(Instructions to follow) Copy every line that contains the string "first" from the entries below.

· · · · · · ·

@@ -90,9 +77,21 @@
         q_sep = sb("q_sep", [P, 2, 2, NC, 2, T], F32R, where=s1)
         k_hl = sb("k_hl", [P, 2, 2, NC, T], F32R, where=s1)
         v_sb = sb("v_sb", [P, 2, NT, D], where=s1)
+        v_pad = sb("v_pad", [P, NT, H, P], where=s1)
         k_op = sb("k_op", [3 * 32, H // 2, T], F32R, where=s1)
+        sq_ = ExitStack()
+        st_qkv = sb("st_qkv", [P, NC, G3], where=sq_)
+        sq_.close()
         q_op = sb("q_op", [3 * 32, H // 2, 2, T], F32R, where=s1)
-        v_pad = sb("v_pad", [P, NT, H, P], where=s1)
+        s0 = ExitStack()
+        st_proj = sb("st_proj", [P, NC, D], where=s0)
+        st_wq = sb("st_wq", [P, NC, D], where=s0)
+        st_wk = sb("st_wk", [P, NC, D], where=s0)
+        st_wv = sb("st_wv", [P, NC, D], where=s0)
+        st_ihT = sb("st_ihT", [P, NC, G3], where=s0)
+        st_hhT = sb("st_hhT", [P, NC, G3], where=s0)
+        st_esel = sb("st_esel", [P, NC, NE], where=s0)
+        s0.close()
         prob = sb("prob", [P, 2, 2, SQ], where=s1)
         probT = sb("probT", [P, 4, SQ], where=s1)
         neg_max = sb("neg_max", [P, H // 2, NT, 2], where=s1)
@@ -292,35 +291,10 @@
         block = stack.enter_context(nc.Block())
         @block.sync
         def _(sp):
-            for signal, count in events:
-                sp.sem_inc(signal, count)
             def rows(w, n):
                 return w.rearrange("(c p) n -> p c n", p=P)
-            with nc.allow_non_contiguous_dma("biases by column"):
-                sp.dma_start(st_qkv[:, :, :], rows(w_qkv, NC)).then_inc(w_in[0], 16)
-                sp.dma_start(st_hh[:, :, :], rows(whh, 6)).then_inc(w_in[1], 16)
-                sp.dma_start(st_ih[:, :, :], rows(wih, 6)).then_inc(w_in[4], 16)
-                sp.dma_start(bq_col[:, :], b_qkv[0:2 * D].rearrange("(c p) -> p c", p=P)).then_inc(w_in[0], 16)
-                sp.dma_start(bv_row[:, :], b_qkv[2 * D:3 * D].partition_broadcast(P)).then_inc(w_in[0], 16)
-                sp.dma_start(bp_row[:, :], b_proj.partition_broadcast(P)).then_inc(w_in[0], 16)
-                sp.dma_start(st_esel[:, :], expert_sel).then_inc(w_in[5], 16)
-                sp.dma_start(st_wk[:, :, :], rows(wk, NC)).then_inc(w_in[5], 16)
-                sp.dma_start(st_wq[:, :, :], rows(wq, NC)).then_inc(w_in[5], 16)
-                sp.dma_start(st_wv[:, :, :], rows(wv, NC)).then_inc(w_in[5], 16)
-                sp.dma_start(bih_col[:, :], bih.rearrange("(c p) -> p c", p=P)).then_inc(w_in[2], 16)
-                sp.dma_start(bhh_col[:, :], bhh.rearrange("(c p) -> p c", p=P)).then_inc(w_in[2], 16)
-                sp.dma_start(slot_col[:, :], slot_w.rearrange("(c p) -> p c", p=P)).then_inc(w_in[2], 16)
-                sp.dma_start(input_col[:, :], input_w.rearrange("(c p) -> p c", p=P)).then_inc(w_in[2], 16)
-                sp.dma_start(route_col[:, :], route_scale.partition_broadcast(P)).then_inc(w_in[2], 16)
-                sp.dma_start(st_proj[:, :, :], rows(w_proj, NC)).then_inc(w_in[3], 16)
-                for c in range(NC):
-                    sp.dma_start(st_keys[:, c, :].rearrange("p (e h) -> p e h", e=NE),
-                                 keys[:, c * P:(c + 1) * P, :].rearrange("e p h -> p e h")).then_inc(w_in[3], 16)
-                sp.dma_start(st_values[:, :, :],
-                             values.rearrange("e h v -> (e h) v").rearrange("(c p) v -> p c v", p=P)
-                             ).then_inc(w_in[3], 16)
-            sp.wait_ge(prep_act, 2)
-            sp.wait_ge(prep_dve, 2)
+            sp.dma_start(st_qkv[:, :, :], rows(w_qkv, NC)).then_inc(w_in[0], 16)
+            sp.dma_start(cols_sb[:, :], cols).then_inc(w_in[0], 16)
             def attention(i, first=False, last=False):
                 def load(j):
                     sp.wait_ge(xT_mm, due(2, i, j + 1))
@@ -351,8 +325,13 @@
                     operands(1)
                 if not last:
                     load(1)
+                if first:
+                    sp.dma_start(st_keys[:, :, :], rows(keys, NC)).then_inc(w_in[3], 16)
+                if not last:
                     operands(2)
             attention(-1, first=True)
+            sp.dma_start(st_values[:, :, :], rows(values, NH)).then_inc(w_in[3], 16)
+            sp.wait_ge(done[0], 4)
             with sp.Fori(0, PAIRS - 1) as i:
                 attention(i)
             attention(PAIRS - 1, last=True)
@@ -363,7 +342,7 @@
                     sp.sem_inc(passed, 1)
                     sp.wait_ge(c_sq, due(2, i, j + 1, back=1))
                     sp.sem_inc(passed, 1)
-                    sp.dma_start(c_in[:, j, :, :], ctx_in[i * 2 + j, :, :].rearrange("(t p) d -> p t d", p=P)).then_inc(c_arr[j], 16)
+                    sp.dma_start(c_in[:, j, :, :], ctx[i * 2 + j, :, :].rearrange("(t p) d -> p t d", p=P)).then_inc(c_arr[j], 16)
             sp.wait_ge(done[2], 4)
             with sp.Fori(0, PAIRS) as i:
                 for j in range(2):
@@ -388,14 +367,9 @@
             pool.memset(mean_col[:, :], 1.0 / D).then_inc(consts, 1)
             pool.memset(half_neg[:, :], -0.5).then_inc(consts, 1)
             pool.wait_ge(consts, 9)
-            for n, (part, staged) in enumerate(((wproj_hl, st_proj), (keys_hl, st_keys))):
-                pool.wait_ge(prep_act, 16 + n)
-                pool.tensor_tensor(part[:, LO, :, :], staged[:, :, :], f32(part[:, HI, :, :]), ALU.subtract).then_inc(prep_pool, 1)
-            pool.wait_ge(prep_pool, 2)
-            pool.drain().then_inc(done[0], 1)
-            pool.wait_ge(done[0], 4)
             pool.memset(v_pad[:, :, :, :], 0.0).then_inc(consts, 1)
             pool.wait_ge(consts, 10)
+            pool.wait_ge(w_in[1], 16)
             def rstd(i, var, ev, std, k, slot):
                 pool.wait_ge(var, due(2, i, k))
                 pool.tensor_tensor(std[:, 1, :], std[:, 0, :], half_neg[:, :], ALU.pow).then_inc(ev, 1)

· · · · · · ·

(Solution to the exercise)
             def attention(i, first=False, last=False):
+                if first:
             attention(-1, first=True)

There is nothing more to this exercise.